▸ **The data**

★ ★ ★ ★ ★ ★ ★

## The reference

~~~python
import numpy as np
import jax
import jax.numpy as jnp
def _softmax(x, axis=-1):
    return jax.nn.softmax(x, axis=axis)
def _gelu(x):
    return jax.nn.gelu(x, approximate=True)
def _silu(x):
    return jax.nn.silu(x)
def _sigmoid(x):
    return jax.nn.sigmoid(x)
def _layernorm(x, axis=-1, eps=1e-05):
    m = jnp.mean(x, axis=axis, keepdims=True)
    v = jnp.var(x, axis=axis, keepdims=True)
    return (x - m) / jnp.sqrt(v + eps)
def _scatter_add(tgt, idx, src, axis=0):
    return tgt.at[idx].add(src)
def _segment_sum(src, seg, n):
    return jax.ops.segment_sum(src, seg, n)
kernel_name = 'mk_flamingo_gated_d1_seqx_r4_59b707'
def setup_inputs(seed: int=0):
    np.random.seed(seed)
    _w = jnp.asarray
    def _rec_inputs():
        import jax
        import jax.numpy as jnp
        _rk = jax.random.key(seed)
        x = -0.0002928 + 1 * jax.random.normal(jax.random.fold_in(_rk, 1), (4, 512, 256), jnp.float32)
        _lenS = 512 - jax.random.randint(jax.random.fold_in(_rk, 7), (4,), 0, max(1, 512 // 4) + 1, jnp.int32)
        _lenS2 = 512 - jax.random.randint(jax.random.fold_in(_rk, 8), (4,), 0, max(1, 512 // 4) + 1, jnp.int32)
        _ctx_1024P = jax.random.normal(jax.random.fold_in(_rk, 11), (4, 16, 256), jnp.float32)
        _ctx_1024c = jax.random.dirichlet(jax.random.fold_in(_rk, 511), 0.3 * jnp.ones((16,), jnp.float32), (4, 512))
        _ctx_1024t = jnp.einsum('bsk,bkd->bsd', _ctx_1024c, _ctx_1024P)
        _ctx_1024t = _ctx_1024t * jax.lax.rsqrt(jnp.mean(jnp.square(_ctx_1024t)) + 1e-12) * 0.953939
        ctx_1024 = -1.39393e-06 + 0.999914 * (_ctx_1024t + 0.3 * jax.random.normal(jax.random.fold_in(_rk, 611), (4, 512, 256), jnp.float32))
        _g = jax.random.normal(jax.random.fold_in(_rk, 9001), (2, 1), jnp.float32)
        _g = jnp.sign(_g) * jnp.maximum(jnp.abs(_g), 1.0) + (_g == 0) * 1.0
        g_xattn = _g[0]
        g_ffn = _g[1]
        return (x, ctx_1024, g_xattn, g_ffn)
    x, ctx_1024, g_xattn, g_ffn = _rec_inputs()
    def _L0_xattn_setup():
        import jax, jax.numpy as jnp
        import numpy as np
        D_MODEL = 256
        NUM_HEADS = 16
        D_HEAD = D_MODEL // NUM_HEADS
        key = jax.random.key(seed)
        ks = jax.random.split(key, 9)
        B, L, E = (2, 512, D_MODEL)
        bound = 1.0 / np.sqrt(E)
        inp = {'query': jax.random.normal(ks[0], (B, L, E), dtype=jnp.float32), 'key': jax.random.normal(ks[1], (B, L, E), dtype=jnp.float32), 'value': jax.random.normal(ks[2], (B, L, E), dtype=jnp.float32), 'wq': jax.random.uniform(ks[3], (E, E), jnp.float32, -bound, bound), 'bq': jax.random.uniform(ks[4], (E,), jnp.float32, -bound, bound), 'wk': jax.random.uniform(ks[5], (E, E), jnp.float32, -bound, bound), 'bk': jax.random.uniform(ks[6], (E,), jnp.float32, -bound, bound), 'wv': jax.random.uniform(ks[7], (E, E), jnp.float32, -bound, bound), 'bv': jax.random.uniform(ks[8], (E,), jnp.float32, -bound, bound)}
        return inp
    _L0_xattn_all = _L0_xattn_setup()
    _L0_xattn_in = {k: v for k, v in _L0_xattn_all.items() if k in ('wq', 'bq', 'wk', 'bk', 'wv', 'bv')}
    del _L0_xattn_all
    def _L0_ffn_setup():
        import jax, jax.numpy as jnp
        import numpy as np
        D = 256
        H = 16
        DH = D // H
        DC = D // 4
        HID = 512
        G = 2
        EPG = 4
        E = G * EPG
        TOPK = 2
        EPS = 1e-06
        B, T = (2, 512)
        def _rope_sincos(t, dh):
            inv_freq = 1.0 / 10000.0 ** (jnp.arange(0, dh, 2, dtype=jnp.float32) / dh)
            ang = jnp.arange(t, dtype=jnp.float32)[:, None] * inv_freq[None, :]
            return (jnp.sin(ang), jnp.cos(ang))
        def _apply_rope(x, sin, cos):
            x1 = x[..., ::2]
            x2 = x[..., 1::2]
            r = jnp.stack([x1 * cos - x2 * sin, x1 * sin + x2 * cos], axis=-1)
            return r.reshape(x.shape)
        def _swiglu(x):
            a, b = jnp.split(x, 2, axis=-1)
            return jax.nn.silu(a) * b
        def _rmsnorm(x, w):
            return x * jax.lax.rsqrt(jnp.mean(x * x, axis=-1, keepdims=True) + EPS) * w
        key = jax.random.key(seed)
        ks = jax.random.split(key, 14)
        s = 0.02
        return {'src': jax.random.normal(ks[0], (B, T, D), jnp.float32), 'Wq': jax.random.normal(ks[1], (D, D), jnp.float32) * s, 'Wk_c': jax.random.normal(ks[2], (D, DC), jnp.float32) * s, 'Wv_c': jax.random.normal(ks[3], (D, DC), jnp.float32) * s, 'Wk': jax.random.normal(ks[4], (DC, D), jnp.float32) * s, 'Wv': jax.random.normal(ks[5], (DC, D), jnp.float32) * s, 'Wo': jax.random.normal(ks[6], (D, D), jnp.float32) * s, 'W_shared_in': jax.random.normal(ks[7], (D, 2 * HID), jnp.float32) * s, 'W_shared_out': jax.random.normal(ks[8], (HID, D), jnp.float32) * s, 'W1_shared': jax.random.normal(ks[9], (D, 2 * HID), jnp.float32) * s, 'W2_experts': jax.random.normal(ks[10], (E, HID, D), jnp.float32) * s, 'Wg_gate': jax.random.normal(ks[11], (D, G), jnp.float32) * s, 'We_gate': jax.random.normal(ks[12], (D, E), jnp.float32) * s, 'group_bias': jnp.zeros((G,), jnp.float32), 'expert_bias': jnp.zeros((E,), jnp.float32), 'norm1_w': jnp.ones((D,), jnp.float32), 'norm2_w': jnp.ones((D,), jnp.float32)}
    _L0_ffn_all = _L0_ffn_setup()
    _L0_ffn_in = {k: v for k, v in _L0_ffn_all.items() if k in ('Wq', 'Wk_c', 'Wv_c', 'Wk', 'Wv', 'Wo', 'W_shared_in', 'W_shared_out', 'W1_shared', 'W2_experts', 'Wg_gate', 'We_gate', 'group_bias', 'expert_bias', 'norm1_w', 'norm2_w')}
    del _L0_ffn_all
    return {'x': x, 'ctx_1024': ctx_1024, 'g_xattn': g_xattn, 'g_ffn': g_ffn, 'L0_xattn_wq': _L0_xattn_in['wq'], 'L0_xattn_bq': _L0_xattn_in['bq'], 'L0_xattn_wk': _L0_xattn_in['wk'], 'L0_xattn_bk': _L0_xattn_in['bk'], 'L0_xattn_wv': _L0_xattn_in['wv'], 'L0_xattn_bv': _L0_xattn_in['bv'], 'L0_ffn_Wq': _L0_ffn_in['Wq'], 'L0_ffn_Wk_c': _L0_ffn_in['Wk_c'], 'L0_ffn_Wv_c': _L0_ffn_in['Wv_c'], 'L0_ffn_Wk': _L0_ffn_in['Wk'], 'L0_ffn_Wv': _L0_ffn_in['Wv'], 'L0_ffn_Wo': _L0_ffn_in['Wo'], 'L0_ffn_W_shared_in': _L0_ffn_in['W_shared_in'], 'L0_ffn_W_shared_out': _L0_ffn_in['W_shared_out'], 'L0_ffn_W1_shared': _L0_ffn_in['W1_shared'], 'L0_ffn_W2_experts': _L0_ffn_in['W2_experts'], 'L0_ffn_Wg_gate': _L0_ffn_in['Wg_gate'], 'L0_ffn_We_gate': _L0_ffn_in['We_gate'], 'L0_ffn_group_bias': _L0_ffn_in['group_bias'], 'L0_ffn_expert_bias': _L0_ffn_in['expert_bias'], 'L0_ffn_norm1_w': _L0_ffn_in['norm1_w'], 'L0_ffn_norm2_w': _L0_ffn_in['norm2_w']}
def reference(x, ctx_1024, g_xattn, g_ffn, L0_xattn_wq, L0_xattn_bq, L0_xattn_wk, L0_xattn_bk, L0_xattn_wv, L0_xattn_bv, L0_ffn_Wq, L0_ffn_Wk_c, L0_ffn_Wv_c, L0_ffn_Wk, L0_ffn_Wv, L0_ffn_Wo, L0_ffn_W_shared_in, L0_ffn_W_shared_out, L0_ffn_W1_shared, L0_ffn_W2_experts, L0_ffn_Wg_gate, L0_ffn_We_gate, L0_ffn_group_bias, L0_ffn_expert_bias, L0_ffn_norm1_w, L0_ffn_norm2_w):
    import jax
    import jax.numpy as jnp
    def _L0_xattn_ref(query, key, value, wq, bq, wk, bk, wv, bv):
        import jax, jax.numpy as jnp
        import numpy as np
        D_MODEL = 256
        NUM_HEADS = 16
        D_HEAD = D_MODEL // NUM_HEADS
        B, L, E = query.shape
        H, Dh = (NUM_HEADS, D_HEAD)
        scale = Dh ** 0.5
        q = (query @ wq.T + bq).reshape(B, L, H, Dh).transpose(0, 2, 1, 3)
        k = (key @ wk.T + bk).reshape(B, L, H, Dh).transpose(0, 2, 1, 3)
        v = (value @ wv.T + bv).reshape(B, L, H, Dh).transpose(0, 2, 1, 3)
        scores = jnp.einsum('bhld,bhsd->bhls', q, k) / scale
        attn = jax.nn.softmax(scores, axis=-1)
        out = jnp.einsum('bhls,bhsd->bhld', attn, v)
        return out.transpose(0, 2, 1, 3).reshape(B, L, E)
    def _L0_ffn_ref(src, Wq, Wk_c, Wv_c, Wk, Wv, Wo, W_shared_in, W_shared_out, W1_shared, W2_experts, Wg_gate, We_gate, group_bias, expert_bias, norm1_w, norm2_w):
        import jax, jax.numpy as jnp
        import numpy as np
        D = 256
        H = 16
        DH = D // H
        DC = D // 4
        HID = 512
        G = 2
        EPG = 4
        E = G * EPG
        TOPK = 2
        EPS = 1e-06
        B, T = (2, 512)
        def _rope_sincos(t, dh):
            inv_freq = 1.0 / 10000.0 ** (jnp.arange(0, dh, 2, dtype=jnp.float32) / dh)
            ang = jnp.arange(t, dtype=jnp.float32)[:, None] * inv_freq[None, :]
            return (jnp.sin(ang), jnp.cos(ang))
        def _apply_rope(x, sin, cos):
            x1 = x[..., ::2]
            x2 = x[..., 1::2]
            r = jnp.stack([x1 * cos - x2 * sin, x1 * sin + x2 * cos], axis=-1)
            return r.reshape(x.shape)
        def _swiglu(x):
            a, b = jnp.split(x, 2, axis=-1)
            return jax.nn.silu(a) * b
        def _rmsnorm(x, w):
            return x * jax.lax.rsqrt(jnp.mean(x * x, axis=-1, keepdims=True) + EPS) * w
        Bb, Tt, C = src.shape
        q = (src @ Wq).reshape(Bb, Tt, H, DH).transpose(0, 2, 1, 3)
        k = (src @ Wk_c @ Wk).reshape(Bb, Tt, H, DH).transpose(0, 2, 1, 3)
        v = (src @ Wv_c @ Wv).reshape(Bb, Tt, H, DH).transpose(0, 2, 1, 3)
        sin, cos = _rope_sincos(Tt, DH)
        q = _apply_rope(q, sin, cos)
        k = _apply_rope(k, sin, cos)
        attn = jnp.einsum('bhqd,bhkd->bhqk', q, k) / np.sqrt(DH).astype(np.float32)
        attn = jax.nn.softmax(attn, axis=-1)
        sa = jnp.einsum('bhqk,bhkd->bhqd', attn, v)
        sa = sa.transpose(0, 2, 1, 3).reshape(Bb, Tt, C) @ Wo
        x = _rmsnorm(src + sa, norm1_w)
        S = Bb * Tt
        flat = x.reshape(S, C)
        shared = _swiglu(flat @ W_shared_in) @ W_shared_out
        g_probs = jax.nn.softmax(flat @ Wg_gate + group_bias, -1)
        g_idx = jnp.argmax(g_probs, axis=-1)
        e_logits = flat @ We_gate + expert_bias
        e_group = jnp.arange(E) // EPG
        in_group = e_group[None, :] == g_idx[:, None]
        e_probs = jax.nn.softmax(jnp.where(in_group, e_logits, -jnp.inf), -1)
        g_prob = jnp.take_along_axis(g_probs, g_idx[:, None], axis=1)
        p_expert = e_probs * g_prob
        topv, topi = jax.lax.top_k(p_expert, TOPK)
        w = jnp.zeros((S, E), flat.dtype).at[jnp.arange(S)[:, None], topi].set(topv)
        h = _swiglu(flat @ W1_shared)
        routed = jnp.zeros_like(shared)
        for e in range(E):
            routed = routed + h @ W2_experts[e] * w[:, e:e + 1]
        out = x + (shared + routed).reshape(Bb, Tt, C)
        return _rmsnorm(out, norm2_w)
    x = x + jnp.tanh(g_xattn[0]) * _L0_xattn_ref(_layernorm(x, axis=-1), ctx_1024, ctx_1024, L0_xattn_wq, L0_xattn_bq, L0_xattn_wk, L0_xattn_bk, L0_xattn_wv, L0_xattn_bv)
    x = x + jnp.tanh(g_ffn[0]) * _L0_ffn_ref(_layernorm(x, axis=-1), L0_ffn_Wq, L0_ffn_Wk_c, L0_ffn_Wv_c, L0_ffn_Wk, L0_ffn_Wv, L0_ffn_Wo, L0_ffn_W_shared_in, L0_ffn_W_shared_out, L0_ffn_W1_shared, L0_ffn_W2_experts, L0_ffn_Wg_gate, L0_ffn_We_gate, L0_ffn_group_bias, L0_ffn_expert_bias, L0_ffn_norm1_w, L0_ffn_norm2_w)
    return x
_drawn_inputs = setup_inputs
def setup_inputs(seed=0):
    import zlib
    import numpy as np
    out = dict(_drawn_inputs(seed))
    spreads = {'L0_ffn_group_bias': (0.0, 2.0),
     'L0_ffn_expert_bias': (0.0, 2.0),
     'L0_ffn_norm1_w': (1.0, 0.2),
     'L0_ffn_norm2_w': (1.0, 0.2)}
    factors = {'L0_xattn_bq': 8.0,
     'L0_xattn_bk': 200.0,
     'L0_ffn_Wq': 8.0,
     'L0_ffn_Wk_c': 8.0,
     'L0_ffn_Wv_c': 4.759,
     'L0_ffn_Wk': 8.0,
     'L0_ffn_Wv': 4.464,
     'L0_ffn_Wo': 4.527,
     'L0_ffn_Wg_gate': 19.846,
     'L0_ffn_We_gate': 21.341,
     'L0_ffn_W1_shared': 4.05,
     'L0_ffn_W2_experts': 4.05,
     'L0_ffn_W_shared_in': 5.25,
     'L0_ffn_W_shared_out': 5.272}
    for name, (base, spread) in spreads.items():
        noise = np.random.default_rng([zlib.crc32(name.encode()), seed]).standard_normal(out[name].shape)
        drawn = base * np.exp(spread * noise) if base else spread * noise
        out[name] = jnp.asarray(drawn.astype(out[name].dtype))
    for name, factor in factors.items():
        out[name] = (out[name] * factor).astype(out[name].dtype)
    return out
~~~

★ ★ ★ ★ ★ ★ ★

▸ **Exercise**
Which lines run from the one containing "out[name] = (out[name]" through the end of the material? Output them exactly.

▸ **Solved problem**
        out[name] = (out[name] * factor).astype(out[name].dtype)
    return out
~~~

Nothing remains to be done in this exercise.